Humility and Audacity

I had coffee this morning with my newish department head at ACC.
She’s the bomb.
Smart and calm and assured and idea-centered.

The kind of person with whom you can talk about real stuff and not get rattled

So we were talking about teaching.
And, in particular, about teaching creative work within the confines of an academic environment.

We touched on deadlines and grades.
We touched on craft.
We touched on clever assignments.

And then we settled into how we might help students come to something deeper than just a class — a practice that will extend way beyond December and will allow their writing to become not individual "assignments" but rather bigger works in progress, full of possibility.

The only way to do this, as far as either of us could see, is to encourage openness to revision.

If students aren’t receptive to the concept of revision, willing to listen to critiques and suggestions, and ready to take on the actual practice, then everything they write is sort of a one-shot deal — potentially kind of vivid but quick to fizzle.

And of course the same is true for all of us.
Getting stuck in our own stuff and being unwilling to listen, tweak, undo or mess with means that it will never evolve like it might’ve.
And, likewise, getting paralyzed by workshops, critiques or requests for revisions stops us from fully realizing the possibility of a piece.

So what Charlotte recommends to her students is that they come to the process with a balance of humility and audacity.

Humility = willingness to listen, openness to change, acceptance of critique
Audacity = fearlessness, relentlessness, self-confidence

Most of us tend to fall a little too far on one side of the teeter-totter, but I think she’s right.
We need both to grow our work as big as it can be.

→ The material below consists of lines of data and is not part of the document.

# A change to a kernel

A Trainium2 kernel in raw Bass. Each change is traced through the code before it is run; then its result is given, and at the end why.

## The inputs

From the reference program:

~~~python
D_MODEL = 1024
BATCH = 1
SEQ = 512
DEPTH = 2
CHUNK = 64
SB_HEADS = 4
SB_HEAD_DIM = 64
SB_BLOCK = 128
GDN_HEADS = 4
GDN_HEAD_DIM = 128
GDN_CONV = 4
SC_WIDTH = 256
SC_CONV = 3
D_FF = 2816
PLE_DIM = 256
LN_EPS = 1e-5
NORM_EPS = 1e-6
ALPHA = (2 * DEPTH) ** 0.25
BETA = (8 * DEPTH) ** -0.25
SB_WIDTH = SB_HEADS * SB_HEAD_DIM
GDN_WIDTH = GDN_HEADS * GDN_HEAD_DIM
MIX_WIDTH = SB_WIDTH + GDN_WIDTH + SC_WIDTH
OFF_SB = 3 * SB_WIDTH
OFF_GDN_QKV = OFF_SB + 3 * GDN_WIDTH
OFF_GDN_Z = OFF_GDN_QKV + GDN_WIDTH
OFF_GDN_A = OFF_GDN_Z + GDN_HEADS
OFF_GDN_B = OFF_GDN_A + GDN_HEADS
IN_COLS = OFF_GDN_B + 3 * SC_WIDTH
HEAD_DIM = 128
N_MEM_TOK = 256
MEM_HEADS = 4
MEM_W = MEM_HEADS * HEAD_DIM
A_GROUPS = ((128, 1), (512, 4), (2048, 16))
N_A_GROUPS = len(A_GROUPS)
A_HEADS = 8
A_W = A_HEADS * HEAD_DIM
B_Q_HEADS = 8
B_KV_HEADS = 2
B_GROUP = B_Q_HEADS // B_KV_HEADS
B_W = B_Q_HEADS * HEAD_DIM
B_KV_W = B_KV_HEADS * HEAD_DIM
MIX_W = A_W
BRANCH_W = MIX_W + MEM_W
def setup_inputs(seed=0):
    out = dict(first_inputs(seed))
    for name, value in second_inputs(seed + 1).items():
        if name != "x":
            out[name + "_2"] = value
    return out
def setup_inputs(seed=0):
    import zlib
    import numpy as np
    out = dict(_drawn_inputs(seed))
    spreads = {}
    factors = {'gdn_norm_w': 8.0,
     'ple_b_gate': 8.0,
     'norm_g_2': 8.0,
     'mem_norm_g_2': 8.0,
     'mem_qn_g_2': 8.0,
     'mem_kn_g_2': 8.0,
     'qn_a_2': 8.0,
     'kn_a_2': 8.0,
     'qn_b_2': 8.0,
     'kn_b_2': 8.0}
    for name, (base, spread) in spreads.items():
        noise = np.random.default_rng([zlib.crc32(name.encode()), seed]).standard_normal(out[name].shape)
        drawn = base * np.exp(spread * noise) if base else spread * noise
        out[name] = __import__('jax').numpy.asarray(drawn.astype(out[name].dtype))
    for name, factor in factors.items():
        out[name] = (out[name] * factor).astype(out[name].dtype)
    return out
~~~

I’m telling my students that and I’m telling myself…

8 Responses to “Humility and Audacity”

  1. saralholmes

    As one engulfed in a revision, I so needed this. I think I’ll tape the words “humility” and “audacity” to my computer screen. xoxox

  2. jeannineatkins

    Thanks for sharing that great advice. I think all of us teeter totter with it, sometimes daily.

    One of my friends whose daughter was involved in ballet for many years, but left it behind as she focuses on chemistry in college, says that what her girl really took from those years is how to take criticism. To see the criticism re the art, what she did, and not about her self or soul. How to keep on.

  3. Anonymous

    Tanita Says 🙂

    How exciting that this is something you get to talk about within the confines of an educational institution. We were privileged to be able to revise together in graduate school, but I’ve found my writing group has really taught me to hit my stride. It took me a long time to realize that the genius isn’t what’s on the page, but it’s within, and it’s OKAY to hit delete. The story’s in ME, and the paper isn’t holy ground.

    Audacity is hard. But worthwhile.